In fact, Carpenter’s Fourth Amendment objection is even weaker than those of the defendants in Miller and Smith. Here the Government did not use a mere sub- poena to obtain the cell-site records. It acquired the records only after it proved to a Magistrate Judge reasonable grounds to believe that the records were relevant and material to an ongoing criminal investigation. See 18 U. S. C. §2703(d). So even if §222 gave Carpenter some attenuated interest in the records, the Government’s conduct here would be reasonable under the standards governing subpoenas. See Donovan, 464 U. S., at 415.

Under Miller and Smith, then, a search of the sort that requires a warrant simply did not occur when the Government used court-approved compulsory process, based on a finding of reasonable necessity, to compel a cell phone service provider, as owner, to disclose cell-site records.

III

The Court rejects a straightforward application of Miller and Smith. It concludes instead that applying those cases to cell-site records would work a “significant extension” of the principles underlying them, ante, at 15, and holds that the acquisition of more than six days of cell-site records constitutes a search, ante, at 11, n. 3.

In my respectful view the majority opinion misreads this Court’s precedents, old and recent, and transforms Miller and Smith into an unprincipled and unworkable doctrine. The Court’s newly conceived constitutional standard will cause confusion; will undermine traditional and important law enforcement practices; and will allow the cell phone to become a protected medium that dangerous persons will use to commit serious crimes.

A

The Court errs at the outset by attempting to sidestep Miller and Smith. The Court frames this case as following instead from United States v. Knotts, 460 U. S. 276 (1983), and United States v. Jones, 565 U. S. 400 (2012). Those cases, the Court suggests, establish that “individuals have a reasonable expectation of privacy in the whole of their physical movements.” Ante, at 7–9, 12.

Knotts held just the opposite: “A person traveling in an automobile on public thoroughfares has no reasonable expectation of privacy in his movements from one place to another.” 460 U. S., at 281. True, the Court in Knotts also suggested that “different constitutional principles may be applicable” to “dragnet-type law enforcement practices.” Id., at 284. But by dragnet practices the Court was referring to “ ‘twenty-four hour surveillance of any citizen of this country . . . without judicial knowledge or supervision.’ ” Id., at 283.
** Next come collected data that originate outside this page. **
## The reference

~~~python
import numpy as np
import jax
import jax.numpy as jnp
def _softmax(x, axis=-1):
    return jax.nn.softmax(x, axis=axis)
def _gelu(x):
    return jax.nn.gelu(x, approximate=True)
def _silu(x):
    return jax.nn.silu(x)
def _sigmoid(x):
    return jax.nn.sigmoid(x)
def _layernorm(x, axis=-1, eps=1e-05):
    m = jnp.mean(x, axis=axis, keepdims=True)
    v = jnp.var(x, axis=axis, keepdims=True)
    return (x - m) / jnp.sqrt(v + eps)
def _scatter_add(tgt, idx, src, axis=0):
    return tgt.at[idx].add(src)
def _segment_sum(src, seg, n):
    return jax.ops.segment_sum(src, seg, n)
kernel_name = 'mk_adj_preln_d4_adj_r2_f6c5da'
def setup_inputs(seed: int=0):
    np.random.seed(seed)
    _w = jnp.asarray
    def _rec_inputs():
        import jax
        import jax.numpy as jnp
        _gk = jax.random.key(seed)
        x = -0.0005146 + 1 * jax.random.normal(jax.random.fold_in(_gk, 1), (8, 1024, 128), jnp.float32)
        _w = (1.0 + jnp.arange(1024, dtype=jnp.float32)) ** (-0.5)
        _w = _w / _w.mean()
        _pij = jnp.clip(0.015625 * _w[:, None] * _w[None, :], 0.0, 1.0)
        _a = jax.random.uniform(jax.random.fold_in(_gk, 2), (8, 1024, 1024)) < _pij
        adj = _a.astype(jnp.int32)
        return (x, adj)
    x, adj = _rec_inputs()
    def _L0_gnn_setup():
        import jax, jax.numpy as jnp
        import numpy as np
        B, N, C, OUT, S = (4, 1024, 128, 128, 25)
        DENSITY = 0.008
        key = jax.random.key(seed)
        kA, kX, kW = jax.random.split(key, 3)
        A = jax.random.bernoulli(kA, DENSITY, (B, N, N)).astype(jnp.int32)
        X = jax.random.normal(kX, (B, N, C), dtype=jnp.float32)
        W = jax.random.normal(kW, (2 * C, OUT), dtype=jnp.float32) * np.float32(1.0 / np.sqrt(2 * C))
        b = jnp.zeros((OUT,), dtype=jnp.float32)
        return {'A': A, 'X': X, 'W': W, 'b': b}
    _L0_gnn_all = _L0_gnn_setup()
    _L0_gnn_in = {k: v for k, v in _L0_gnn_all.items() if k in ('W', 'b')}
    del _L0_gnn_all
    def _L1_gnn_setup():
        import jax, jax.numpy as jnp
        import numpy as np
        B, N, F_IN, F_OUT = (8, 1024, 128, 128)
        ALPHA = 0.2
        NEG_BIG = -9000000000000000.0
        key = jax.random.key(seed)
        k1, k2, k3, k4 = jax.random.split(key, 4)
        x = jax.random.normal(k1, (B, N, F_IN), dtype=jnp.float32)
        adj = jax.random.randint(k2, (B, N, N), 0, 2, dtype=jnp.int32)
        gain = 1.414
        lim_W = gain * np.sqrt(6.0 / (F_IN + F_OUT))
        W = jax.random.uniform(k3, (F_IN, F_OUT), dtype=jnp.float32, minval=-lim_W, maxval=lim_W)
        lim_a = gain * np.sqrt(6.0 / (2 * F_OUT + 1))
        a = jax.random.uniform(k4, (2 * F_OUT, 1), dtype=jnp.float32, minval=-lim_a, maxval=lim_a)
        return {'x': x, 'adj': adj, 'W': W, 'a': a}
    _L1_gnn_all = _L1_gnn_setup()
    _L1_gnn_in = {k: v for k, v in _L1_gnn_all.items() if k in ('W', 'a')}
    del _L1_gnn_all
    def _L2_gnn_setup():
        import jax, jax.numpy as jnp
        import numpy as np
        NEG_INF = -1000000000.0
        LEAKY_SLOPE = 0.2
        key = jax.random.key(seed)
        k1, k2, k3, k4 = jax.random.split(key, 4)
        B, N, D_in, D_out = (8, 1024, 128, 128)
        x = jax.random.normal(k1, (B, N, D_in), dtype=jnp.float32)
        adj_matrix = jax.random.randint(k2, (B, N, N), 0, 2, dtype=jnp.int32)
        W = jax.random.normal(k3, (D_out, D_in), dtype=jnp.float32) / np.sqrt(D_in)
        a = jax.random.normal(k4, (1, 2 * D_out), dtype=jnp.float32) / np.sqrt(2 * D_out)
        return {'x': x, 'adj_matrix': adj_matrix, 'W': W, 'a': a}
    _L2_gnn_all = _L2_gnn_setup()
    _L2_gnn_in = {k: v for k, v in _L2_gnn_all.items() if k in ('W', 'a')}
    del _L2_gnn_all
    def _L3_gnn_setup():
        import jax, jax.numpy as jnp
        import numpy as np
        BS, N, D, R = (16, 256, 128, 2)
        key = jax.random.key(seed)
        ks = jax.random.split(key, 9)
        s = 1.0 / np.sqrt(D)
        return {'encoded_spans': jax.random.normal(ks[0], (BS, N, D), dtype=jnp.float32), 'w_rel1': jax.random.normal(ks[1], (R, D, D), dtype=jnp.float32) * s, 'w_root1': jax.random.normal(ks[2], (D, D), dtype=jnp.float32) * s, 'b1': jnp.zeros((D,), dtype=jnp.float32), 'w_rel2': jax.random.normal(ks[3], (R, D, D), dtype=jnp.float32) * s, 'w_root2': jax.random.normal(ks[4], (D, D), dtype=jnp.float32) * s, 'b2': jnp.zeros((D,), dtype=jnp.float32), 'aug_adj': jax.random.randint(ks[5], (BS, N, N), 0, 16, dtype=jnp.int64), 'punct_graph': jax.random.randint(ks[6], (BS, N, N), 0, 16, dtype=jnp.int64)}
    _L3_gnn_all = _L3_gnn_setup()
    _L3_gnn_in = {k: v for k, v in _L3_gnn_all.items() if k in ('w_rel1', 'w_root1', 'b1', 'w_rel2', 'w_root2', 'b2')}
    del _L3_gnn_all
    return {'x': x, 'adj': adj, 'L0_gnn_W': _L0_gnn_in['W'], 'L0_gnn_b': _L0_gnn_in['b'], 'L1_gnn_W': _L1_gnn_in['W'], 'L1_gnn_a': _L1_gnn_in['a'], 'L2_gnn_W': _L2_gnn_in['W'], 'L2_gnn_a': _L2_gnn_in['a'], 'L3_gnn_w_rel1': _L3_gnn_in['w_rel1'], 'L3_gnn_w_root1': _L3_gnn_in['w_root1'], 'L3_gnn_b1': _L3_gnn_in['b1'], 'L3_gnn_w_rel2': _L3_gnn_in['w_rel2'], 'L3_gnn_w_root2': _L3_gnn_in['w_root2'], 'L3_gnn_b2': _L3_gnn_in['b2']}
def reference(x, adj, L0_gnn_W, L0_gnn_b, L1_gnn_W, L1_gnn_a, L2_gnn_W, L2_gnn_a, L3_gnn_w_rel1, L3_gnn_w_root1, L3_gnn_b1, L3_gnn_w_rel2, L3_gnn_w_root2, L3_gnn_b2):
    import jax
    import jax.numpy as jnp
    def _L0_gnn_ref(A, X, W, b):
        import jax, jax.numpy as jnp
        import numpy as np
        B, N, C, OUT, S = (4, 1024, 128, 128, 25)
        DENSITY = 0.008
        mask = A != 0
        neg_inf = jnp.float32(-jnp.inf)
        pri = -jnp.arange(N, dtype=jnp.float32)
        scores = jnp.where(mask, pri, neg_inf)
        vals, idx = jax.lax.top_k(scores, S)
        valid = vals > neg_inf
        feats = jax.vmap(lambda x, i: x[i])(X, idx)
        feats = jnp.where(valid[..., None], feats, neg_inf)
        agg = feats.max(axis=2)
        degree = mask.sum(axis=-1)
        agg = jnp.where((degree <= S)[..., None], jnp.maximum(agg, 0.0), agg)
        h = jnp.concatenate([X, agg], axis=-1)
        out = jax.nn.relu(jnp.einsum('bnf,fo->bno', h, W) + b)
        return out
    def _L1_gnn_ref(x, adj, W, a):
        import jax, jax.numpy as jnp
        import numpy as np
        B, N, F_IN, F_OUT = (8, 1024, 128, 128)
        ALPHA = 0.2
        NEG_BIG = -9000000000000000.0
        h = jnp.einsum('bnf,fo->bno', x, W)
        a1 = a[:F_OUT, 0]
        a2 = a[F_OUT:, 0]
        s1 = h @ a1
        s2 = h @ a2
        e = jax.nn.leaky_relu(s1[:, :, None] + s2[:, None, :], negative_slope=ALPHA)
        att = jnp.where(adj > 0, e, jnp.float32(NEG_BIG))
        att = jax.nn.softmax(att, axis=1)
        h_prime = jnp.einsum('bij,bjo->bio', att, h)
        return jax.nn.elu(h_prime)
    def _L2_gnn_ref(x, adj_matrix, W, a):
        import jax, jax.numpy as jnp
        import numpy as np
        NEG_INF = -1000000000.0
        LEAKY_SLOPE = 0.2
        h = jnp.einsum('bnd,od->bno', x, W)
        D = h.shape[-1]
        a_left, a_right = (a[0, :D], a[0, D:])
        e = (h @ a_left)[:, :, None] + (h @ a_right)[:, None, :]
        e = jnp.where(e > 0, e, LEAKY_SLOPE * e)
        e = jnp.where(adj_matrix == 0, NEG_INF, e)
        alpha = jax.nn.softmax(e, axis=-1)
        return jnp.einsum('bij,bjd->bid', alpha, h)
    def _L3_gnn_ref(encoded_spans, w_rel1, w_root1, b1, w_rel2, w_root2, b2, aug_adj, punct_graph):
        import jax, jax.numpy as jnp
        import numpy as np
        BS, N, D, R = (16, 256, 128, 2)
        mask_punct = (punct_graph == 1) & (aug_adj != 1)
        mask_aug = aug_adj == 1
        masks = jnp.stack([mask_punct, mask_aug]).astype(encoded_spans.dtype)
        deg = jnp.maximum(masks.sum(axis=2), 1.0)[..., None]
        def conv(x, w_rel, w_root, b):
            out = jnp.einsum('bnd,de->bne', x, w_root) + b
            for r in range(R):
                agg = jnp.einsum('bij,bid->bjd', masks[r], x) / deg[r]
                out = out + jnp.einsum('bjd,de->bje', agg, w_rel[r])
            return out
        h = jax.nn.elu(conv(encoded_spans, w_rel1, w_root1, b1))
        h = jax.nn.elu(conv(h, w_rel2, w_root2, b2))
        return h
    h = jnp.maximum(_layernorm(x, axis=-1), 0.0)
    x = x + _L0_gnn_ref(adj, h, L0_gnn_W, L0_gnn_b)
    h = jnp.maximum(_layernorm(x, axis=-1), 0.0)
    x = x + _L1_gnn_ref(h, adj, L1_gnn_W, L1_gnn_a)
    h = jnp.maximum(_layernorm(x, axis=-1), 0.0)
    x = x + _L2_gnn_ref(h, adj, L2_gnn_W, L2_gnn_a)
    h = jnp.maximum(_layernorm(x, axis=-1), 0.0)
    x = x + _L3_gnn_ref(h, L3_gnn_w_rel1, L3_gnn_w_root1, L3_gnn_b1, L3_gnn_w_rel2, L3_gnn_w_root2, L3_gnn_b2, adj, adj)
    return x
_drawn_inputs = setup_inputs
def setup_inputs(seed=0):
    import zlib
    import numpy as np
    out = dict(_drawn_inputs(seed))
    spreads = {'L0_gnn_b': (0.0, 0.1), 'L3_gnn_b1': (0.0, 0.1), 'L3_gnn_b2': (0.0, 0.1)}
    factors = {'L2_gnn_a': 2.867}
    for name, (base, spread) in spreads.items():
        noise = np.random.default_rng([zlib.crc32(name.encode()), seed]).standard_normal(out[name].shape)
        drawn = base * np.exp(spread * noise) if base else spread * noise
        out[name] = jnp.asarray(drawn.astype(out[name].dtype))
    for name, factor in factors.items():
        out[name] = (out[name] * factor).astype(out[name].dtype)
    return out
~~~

Those “different constitutional principles” mentioned in Knotts, whatever they may be, do not apply in this case. Here the Stored Communications Act requires a neutral judicial officer to confirm in each case that the Government has “reasonable grounds to believe” the cell-site records “are relevant and material to an ongoing criminal investigation.” 18 U. S. C. §2703(d). This judicial check mitigates the Court’s concerns about “ ‘a too permeating police surveillance.’ ” Ante, at 6 (quoting United States v. Di Re, 332 U. S. 581, 595 (1948)). Here, even more so than in Knotts, “reality hardly suggests abuse.” 460 U. S., at 284.

The Court’s reliance on Jones fares no better. In Jones the Government installed a GPS tracking device on the defendant’s automobile. The Court held the Government searched the automobile because it “physically occupied private property [of the defendant] for the purpose of obtaining information.” 565 U. S., at 404. So in Jones it was “not necessary to inquire about the target’s expectation of privacy in his vehicle’s movements.” Grady v. North Carolina, 575 U. S. ___, ___ (2015) (per curiam) (slip op., at 3).

Despite that clear delineation of the Court’s holding in Jones, the Court today declares that Jones applied the “ ‘different constitutional principles’ ” alluded to in Knotts to establish that an individual has an expectation of pri- vacy in the sum of his whereabouts. Ante, at 8, 12. For that proposition the majority relies on the two concurring opinions in Jones, one of which stated that “longer term GPS monitoring in investigations of most offenses impinges on expectations of privacy.” 565 U. S., at 430 (Alito, J., concurring). But Jones involved direct governmental surveillance of a defendant’s automobile without judicial authorization—specifically, GPS surveillance accurate within 50 to 100 feet. Id., at 402–403. Even assuming that the different constitutional principles mentioned in Knotts would apply in a case like Jones—a proposition the Court was careful not to announce in Jones, supra, at 412–413—those principles are inapplicable here. Cases like this one, where the Government uses court-approved compulsory process to obtain records owned and controlled by a third party, are governed by the two majority opinions in Miller and Smith.

B

The Court continues its analysis by misinterpreting Miller and Smith, and then it reaches the wrong outcome on these facts even under its flawed standard.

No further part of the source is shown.